Common and real concerns about internal micro-blogging

Here are three authentic concerns from real world adoption of enterprise micro-blogging that my colleague Henrik Gustafsson has captured and which he also helped me answer. Some of these concerns might sound strange to long-time and frequent Twitter users, but you need to deal with these kinds of concerns when trying to facilitate broad adoption within an enterprise.

1. Platform hijack

“A few very active people have hijacked our internal micro-blogging platform”

Can a free and open platform such as a micro-blogging platform be hijacked by a few individuals?

My answer to this is no. And yes.

I answer no because the platform as such does not exclude people who want to participate. Anyone can grab the mike and join the conversation, or start a new one.

I answer yes because even though the platform does not impose any restrictions to participate, we might impose these kinds of restrictions by our attitudes and behaviors as individuals and/or collective. Though, the subjective feeling of not being included that some individuals might have does not necessarily mean that other people deliberately exclude them or don’t want them to participate.

The fact that some people are more active than others is no surprise and nothing strange. This is illustrated by the 90-9-1 principle, which claims that in social groups, some people participate more actively than others. Social participation tends to follow a 90-9-1 rule ((cc) Jake McKee & 90-9-1.com):


Everyone is free to participate if they want to, and choose how they want to participate. If someone just wants to listen, then fine. If someone wants to create, then just do it.

2. Emergent spam

”Some posts are beginning to look like spam.”

Does spam exist on a platform where it is each individual who chooses whom to follow and listen to, and where you can use tags to filter out the stuff that is relevant to you?

Yes, it does. Temporarily, until you adjust and fine-tune your filters. That is something you must learn to do, and to continuously. If someone you follow is mostly babbling about stuff you don’t really interested in, then unfollow that person. No damage done. Someone might start following you, and then choose to unfollow you. You need to do the same if you want to avoid a feeling of information overload (or spam if you like). That is the name of the game, and what you are doing is just calibrating your filters.

Anyone is free to opt in and opt out from any conversation that takes place in public. You need to choose which ones are important and valuable to you. No-one forces anyone to follow someone else. And you can’t (at least you shouldn’t) force anyone to follow you.

3. The risk of being misunderstood

“What if I will be misunderstood?”

All communication brings a risk of being misunderstood. That is because the purpose of the communication is to be understood. If the communication fails, it means per definition that you have been misunderstood.

The graphic “10 levels of intimacy” below by Ji Lee can be used to illustrate a communication continuum from the most intimate way to communicate to the least intimate.

Twitter, and most other micro-blogging platforms, is by this way of seeing it the least intimate way we have to communicate with each other. Whatever you communicate on this platform can seen by anyone; both people you don’t know and people you do know. This includes your boss, and even the CEO. Some people feel that they might say something that will haunt them throughout their career, that they will be misunderstood and will have no way to correct this. I’ve discussed this aspect in a previous post called “Internal micro-blogging can be intimidating”.
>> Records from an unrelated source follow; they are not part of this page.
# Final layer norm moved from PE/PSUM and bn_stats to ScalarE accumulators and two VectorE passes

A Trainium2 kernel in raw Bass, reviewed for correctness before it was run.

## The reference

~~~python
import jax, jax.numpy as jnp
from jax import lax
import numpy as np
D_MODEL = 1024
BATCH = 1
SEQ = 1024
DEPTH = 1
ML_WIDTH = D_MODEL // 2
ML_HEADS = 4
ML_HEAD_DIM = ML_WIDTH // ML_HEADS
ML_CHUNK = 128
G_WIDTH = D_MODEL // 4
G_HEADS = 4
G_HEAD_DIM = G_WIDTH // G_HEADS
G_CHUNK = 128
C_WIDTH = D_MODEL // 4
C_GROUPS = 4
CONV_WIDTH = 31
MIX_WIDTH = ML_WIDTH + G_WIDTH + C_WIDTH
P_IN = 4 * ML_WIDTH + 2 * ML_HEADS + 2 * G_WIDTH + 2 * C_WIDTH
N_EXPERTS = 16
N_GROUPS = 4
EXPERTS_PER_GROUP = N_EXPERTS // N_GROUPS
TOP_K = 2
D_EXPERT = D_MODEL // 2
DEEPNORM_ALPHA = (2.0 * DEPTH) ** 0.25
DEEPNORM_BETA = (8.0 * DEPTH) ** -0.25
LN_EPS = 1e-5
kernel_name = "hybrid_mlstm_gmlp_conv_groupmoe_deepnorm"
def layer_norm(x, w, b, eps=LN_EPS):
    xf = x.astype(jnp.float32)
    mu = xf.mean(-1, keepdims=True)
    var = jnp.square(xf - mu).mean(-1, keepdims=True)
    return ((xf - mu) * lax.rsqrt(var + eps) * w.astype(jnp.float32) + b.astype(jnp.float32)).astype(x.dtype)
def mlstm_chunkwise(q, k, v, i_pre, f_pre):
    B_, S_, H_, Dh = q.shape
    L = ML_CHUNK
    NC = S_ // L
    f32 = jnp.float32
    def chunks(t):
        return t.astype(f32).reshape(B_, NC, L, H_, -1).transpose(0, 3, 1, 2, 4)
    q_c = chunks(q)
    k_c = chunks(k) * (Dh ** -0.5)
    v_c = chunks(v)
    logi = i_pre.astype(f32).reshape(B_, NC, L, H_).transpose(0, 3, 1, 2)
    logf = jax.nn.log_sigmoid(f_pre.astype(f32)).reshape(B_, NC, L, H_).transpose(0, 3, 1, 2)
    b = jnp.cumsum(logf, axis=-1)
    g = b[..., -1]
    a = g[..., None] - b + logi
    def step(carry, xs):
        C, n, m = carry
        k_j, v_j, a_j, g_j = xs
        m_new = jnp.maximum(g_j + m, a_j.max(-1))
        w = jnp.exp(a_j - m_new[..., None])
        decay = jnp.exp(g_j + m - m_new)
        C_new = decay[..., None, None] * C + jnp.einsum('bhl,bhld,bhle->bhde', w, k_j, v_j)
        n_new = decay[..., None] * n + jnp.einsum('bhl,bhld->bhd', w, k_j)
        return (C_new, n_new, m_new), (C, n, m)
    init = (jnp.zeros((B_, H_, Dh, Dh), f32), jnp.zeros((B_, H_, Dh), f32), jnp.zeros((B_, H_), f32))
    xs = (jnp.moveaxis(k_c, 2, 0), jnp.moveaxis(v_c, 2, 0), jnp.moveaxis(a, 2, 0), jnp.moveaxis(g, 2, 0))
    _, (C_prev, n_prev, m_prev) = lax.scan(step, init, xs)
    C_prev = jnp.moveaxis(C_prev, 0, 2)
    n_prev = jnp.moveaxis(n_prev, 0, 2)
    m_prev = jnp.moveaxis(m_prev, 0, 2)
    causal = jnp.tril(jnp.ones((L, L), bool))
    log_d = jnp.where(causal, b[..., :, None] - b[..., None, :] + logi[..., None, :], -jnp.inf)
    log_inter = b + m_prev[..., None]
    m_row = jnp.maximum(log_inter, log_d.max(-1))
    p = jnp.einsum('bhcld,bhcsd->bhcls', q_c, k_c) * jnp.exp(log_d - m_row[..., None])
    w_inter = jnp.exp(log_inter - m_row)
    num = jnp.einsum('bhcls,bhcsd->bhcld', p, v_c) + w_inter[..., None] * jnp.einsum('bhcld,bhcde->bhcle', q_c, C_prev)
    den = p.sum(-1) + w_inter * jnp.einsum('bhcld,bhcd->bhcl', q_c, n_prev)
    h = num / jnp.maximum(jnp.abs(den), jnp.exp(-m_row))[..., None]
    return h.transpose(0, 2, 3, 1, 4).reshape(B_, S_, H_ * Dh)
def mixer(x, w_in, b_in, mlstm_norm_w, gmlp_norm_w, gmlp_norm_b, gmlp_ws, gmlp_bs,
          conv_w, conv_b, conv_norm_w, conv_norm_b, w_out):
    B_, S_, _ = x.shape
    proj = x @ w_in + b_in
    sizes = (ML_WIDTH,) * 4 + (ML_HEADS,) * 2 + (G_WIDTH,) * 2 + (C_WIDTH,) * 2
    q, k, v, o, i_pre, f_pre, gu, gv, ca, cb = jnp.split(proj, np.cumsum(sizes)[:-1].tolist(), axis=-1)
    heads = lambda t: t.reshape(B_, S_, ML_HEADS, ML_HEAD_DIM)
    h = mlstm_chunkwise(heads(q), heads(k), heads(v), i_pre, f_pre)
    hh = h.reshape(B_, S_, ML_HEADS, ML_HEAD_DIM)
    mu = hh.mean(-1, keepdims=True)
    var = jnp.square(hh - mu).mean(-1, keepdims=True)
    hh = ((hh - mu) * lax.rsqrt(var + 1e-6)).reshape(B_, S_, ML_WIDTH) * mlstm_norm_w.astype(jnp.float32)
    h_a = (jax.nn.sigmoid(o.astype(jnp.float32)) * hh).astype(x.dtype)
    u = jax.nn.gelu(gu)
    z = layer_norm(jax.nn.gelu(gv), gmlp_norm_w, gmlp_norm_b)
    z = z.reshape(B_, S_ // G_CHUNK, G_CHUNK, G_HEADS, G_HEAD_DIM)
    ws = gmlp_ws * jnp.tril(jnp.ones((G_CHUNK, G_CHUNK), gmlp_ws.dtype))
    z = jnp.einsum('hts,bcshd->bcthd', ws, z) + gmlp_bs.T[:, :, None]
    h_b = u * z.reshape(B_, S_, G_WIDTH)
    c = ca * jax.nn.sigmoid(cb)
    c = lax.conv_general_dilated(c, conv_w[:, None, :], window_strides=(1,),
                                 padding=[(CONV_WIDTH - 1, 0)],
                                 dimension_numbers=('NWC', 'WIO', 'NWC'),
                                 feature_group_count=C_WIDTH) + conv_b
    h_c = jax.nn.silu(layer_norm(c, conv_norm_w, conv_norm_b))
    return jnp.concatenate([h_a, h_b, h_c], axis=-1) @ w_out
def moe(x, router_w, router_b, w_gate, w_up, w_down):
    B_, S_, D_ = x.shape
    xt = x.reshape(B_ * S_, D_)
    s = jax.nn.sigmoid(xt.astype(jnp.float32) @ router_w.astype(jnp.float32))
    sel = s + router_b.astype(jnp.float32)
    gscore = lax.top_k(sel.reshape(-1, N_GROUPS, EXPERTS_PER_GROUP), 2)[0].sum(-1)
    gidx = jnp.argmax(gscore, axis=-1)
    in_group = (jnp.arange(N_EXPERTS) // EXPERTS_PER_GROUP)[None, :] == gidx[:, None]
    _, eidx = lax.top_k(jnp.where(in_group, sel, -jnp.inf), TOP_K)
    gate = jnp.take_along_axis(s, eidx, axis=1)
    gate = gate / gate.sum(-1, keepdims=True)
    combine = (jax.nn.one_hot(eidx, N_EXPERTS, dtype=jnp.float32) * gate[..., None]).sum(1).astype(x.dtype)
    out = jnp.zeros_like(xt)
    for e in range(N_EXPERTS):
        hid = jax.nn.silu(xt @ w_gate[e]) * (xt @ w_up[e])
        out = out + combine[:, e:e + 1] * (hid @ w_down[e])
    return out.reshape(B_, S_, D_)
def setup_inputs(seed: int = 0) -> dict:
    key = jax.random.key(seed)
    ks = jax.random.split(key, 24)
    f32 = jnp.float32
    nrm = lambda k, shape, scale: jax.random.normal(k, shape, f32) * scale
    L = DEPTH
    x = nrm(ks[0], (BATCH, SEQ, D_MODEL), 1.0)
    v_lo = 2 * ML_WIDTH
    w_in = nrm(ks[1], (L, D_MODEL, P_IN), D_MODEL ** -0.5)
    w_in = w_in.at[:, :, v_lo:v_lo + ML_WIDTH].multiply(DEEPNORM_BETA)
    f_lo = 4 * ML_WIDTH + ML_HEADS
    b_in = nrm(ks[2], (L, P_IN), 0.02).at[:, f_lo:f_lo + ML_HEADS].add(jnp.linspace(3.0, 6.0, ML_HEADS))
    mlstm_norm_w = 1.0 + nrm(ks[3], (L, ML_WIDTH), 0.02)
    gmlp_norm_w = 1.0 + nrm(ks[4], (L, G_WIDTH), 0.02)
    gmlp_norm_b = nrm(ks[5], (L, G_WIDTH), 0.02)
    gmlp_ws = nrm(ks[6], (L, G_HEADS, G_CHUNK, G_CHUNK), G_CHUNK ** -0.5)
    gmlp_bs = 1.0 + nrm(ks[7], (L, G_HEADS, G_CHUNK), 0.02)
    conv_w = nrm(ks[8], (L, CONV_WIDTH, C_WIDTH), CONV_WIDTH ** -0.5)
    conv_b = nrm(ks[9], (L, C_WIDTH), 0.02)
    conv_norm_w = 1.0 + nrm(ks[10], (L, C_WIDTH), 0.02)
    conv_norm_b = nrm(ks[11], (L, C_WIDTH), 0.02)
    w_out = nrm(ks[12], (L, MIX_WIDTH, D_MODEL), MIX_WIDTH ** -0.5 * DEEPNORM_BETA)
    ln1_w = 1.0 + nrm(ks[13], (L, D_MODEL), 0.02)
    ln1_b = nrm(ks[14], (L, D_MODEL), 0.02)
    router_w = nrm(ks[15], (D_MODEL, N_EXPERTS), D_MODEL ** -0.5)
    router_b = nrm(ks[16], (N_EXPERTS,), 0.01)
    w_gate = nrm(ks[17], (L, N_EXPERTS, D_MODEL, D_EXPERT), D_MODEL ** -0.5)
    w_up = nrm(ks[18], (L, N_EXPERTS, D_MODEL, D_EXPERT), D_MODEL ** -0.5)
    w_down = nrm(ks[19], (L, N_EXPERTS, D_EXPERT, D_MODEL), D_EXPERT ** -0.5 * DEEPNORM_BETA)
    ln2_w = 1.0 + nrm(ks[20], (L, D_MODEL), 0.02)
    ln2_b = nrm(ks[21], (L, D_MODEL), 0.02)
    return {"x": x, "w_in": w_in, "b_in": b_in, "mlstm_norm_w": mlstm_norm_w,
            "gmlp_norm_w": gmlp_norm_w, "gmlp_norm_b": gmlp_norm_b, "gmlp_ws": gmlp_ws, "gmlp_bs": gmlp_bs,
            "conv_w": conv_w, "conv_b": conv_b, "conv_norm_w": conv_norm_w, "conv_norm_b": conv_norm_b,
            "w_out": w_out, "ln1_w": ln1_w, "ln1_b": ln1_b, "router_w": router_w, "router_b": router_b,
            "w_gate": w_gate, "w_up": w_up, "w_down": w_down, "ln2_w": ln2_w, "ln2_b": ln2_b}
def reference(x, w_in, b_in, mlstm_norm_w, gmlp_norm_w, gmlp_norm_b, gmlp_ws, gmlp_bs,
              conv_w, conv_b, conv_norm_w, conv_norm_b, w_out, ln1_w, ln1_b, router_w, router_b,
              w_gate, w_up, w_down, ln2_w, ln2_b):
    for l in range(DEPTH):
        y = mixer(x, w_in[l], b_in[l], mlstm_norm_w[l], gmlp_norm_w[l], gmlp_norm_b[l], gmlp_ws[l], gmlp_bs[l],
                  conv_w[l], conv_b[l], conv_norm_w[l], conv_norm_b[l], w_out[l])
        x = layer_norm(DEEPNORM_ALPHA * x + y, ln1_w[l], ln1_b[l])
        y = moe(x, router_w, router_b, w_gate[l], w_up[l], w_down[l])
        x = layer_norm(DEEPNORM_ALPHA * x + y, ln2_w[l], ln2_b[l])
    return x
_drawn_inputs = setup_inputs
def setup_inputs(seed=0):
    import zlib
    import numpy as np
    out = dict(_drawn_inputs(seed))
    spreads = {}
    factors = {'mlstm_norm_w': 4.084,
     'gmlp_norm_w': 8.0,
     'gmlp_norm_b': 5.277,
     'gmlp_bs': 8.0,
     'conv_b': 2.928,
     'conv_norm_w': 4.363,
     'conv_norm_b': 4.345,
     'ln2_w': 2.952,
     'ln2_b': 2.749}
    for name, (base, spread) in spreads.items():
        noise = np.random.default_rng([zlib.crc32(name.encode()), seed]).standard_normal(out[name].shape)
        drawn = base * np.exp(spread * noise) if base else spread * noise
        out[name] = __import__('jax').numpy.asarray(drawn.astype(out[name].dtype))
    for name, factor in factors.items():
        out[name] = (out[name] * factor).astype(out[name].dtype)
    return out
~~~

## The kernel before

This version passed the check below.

Even though micro-blogging is the least intimate way of communicating according to the graphic above and text is not a rich media, micro-blogging is also interactive and immediate. You can have a conversation and you can immediately clarify anything that might be misunderstood. Other people can help you do that by giving you feedback and clarifying your message in a dialog. The original message will also be displayed in context of your clarifications and the other pieces of the conversation. The end result of such a conversation is most likely a higher degree of understanding than what you can achieve with other common ways to communicate, such as email and SMS.
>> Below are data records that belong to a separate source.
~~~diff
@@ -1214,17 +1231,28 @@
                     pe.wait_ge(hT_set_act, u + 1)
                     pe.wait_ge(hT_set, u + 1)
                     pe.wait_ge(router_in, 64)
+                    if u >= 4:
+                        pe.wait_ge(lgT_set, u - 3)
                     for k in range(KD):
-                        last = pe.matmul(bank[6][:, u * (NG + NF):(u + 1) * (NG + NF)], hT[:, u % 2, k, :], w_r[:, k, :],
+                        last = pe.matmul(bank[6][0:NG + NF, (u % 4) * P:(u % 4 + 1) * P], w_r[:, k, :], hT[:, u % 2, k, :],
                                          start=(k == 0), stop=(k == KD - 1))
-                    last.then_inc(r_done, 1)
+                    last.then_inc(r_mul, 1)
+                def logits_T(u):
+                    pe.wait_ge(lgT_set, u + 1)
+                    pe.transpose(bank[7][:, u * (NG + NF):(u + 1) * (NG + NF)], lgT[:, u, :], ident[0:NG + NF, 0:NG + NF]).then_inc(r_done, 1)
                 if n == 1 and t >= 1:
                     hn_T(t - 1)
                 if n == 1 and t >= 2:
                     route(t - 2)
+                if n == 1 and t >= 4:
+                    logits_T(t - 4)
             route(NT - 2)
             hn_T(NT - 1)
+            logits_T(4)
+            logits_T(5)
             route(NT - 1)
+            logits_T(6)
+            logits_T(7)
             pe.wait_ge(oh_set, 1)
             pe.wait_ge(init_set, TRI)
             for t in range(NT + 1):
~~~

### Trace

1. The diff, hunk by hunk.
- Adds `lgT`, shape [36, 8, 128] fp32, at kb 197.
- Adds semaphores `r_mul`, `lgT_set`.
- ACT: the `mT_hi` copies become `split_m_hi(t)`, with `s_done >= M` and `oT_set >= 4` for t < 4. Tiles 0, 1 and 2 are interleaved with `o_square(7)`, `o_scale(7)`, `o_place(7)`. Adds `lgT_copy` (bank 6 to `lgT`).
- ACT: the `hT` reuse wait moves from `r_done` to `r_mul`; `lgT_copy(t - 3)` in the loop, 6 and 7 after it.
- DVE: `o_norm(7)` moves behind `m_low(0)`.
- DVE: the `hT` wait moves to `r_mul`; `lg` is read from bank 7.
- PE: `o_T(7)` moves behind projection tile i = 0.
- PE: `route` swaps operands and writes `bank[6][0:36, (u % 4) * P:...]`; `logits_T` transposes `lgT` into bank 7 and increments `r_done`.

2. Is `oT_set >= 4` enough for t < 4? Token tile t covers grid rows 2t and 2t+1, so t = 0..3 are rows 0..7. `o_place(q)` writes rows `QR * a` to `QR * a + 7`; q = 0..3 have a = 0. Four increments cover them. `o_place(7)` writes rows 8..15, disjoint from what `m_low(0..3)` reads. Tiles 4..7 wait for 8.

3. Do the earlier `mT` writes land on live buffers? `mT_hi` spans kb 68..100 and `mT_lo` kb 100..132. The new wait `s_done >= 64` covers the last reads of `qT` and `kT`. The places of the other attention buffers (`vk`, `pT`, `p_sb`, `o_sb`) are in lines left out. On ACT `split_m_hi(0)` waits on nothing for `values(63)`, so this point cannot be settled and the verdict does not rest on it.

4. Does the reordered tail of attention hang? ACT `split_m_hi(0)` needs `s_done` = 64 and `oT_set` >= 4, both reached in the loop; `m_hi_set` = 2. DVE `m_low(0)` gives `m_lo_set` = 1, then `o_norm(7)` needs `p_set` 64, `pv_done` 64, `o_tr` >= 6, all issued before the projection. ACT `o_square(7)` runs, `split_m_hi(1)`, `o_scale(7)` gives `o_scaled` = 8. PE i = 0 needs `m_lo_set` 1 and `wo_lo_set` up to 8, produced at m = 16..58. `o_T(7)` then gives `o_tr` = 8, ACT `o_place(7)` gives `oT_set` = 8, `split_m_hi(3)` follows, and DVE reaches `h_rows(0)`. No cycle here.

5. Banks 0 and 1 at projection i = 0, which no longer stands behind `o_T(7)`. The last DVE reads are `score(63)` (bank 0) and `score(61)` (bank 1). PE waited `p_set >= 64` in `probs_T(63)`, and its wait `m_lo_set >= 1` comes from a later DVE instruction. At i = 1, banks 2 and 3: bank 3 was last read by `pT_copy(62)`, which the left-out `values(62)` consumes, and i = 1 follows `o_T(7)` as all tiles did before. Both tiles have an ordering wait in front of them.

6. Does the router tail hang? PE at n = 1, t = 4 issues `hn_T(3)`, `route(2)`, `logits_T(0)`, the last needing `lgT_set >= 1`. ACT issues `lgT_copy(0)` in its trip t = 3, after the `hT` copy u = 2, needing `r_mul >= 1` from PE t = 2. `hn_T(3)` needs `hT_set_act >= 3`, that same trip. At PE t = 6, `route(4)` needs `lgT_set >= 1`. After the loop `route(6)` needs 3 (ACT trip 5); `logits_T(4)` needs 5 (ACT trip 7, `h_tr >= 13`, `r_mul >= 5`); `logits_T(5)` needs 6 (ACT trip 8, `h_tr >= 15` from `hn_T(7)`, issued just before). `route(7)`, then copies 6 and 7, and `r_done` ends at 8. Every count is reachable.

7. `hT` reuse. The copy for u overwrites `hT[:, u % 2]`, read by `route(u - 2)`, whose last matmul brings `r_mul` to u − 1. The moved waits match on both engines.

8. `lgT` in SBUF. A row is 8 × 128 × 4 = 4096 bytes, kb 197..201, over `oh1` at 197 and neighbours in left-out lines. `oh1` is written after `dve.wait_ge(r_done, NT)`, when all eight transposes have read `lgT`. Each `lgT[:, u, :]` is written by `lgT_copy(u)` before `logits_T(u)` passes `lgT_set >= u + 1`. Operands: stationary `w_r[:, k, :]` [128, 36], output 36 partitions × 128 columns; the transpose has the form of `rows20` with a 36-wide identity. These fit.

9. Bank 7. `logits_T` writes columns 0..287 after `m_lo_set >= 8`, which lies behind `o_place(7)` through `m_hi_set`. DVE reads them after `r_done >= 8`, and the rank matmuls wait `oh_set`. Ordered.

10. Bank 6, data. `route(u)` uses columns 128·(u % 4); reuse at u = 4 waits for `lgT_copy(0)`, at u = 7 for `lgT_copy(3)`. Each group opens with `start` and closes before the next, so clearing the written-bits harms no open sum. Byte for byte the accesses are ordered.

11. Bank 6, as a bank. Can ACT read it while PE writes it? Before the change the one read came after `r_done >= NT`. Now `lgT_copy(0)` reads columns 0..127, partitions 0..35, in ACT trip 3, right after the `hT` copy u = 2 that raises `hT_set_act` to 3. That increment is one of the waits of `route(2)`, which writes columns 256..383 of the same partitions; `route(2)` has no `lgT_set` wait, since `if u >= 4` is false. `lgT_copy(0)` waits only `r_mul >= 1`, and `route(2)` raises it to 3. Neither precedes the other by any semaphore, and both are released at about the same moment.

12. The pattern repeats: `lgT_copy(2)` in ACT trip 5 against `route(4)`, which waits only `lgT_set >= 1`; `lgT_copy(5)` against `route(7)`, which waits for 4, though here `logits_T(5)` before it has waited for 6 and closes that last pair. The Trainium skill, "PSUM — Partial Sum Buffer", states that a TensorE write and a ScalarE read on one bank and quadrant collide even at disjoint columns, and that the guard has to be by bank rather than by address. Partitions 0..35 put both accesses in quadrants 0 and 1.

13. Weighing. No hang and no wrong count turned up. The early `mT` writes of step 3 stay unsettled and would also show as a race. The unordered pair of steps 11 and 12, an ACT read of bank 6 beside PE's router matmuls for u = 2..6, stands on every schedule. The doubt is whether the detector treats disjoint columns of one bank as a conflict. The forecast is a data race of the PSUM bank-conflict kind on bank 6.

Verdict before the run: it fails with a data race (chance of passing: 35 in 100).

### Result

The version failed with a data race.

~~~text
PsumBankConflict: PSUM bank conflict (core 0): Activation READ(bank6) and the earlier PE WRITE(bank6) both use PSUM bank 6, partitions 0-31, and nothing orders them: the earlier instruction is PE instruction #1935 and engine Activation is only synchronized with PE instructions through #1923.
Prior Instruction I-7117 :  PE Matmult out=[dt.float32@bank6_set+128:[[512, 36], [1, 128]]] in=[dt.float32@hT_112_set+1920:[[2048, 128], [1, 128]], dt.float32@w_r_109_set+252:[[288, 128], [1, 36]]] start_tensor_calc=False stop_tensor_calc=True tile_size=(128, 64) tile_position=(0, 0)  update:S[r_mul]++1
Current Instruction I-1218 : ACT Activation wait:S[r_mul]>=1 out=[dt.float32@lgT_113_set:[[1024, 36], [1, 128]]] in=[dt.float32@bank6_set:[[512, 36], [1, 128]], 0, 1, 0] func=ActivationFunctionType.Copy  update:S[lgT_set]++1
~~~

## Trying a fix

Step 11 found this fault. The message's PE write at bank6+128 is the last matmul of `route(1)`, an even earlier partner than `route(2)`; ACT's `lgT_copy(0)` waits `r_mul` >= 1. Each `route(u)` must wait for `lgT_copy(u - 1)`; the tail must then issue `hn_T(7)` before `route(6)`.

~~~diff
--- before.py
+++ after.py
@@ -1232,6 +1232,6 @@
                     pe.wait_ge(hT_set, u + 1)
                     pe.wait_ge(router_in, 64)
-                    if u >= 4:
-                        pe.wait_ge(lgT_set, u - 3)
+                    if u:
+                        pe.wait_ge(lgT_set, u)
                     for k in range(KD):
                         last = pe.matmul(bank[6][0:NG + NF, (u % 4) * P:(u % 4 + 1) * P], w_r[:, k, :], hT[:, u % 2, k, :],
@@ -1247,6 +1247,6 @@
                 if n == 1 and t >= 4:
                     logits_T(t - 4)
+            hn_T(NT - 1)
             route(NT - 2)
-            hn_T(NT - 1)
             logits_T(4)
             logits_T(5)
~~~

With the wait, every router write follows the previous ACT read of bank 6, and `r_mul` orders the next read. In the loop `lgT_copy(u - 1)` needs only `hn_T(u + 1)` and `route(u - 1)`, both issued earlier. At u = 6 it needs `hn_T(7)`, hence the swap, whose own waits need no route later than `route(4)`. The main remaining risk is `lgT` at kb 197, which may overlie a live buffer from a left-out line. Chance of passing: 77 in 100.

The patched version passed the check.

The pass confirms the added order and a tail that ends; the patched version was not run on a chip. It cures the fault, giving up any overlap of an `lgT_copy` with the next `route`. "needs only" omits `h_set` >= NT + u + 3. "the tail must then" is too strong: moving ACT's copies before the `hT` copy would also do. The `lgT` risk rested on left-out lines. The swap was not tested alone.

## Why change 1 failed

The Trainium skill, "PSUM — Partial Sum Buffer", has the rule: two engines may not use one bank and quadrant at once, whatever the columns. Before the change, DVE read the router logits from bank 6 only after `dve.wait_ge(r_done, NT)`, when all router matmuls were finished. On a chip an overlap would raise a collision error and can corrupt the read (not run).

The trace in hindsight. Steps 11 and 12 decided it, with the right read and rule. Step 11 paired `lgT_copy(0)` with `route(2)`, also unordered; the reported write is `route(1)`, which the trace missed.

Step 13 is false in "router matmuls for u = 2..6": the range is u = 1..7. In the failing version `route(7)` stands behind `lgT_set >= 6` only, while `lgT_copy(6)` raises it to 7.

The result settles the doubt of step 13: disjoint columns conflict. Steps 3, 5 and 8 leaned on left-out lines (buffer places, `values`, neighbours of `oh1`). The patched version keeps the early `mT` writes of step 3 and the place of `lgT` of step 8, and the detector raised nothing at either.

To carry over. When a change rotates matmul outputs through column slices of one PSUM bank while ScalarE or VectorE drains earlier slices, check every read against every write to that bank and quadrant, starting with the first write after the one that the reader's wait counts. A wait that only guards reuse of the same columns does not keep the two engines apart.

Most humans are risk-avert. We tend to overestimate the risks and underestimate the benefits. It is only natural that some of us are terrified by the risk of being misunderstood when using a new way to communicate. And they will be misunderstood, just like all the rest of us occasionally are. But those mistakes are soon both corrected and soon forgotten. Although we must all estimate the risk of being misunderstood and think about the ways how we can mitigate that risk, we should not forget to estimate the value of being understood and thereby maybe helping and being helped by others, and learning from each other so that we can perform better both as individuals, teams and collective.